I work on a component of the Cloud Foundry PaaS. The current generation works more or less as you describe -- there's a cloud controller backed by a PostgreSQL database. It sends start and stop commands to a pool of execution agents over a messaging bus.

The next generation of that runtime system ("Diego") is actually inverting this control. Execution agents no longer receive instructions to perform tasks or long-running processes. Instead they bid on them in an auction.

The controller is radically simplified and the overall system converges on a satisficing solution for distributing work efficiently (and they ensure it does so with extensive simulations based on the actual code). It's actually more robust because it doesn't rely on heavy efforts to ensure that the controller is always up to date. And it doesn't fall into inconsistent states if the controller vanishes.

Onsi Fakhouri did a brief presentation which is worth watching: https://www.youtube.com/watch?v=1OkmVTFhfLY




I would be interested in a debate over these strategies between the cattle.io creator and one of the cf guys..


Essentially it's based on experiences of scaling up CF installations for customers, and for the public service version (Pivotal Web Services).

A high-intelligence controller turns into a giant "god object". It attracts new functionality like a magnet. Everything depends on it and it has to know everything about everything.

In practice it begins to be both the leading cause of failure and the main scaling bottleneck.

The auction-based model allows any number of auctioneers and executors to participate without any one component needing global state.

Essentially, we rediscovered the economic calculation problem. And we're solving it by distributing knowledge across the system and letting agents solve their own problems locally.


Creator of cattle.io here. There are far too many topics to address here, but I’ll give you a brief overview of how cattle.io works. The high level orchestration system’s role is to manage the state of resources and their state changes. When states are changed events are fired that may or may not be required to be handled to ensure that that state transition can be completed. The important thing here is that the high level orchestrator does not actually perform the key logic to complete an operation. That logic is delegated to an agent or microservice. The scheduling of which agent or microservice handles each event is specific to the nature of the operation (long running, targeted to hypervisor, etc).


Thanks for the reply Darren.

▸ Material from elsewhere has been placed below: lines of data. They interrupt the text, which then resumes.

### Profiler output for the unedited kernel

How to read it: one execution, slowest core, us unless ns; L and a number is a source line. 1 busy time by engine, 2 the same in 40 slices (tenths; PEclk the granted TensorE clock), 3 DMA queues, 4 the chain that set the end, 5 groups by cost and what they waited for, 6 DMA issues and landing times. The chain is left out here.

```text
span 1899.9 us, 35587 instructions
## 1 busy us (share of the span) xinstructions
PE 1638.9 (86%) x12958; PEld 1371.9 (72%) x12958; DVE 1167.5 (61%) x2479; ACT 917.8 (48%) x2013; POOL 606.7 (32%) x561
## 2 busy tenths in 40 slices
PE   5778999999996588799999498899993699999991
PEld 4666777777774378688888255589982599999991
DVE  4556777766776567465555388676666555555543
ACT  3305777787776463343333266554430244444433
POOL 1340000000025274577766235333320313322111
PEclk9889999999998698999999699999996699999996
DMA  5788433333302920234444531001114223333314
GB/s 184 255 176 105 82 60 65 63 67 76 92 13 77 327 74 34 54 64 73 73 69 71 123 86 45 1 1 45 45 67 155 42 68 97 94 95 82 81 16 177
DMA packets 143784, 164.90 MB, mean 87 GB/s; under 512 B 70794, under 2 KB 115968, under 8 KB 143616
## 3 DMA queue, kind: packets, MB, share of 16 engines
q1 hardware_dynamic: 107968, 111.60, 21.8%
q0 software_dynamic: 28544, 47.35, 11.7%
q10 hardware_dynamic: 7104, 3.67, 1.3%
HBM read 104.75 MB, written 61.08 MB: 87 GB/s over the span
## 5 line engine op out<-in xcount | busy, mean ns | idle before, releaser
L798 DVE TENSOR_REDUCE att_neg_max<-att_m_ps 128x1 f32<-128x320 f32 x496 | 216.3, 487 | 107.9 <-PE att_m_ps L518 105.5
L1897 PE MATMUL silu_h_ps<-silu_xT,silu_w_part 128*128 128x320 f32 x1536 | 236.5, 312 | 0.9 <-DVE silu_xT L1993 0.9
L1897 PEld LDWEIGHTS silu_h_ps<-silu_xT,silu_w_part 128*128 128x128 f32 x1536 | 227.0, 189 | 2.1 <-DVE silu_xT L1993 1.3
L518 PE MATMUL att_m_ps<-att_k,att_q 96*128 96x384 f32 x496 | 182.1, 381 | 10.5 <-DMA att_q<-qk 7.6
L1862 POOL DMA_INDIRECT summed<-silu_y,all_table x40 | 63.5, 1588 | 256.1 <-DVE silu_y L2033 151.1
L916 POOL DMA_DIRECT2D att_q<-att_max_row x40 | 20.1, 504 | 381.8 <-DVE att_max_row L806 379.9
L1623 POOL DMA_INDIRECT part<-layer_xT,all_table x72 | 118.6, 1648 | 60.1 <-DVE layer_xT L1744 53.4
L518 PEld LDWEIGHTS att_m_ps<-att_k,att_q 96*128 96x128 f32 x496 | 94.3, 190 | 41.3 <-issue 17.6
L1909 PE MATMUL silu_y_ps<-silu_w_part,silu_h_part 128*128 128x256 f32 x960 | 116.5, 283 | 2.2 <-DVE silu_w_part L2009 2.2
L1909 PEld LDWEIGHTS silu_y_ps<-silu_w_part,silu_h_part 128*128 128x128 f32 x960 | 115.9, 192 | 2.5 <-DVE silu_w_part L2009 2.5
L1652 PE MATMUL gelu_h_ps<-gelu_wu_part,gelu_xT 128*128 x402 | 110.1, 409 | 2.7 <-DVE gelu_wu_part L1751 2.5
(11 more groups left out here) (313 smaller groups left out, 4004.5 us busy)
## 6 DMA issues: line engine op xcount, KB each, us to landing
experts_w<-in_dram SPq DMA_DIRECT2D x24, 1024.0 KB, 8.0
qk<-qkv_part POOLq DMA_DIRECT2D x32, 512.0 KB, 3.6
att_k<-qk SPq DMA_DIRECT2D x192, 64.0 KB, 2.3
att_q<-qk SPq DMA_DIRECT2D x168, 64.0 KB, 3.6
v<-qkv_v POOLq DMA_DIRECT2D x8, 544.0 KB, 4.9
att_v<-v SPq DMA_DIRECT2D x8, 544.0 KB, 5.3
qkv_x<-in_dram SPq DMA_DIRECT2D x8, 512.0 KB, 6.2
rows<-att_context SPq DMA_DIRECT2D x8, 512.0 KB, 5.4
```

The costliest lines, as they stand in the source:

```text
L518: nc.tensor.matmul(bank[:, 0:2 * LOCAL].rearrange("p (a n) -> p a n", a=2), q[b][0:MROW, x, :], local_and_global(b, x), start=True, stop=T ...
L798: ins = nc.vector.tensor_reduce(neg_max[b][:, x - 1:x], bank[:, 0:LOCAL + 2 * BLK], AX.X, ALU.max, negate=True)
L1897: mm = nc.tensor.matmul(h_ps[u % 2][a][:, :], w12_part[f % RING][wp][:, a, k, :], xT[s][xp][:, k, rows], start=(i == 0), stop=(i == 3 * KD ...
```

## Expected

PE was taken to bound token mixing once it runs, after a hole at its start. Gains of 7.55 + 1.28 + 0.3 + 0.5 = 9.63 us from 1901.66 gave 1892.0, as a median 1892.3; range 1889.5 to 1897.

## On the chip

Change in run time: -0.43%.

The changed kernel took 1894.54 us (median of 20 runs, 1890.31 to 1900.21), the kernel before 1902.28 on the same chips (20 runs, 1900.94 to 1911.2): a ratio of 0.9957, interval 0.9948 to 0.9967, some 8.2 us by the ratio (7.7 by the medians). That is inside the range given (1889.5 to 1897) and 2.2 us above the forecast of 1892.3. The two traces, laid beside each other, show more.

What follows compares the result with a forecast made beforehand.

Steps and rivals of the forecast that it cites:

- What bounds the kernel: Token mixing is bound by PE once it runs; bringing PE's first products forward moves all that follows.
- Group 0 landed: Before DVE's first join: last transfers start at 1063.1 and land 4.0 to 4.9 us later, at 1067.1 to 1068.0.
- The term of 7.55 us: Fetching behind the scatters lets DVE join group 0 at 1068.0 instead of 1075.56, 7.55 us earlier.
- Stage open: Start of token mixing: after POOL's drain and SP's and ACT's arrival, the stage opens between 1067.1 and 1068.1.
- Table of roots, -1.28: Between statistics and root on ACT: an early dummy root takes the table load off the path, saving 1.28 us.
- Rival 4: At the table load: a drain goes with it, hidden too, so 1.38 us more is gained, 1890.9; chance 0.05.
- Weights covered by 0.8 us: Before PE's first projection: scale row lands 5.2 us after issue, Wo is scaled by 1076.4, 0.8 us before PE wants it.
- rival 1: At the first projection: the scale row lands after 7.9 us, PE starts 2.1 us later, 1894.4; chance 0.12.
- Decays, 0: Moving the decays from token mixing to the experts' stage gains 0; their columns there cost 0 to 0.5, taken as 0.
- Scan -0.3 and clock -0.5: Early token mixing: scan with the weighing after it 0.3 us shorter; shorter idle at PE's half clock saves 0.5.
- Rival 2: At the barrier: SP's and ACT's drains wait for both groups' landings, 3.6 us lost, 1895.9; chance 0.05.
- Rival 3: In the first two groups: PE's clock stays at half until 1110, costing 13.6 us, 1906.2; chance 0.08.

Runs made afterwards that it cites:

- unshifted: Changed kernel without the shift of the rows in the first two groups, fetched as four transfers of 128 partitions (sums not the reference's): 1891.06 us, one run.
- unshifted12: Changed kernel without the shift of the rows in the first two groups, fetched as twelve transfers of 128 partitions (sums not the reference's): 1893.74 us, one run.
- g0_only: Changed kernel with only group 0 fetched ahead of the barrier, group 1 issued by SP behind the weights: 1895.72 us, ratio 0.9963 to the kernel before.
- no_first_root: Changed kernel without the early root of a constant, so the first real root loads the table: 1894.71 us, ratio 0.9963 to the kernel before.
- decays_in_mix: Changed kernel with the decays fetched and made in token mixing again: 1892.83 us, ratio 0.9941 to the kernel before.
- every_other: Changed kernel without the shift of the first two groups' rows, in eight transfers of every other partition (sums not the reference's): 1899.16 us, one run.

I had actually read all of the cattle.io docs and have started poking through the source code. My initial reaction was that I really liked how the orchestration of resources was modelled as a type of state machine. It really clicked for me and I could see how something like this would have value on it's own as a sort of run-deck or the like. It also simplifies the agents.. I can see how creating a .Net agent would be dead simple, and I'm a firm believer that if you're orchestrating on Windows you'll end up wishing you were using .Net eventually if you aren't already.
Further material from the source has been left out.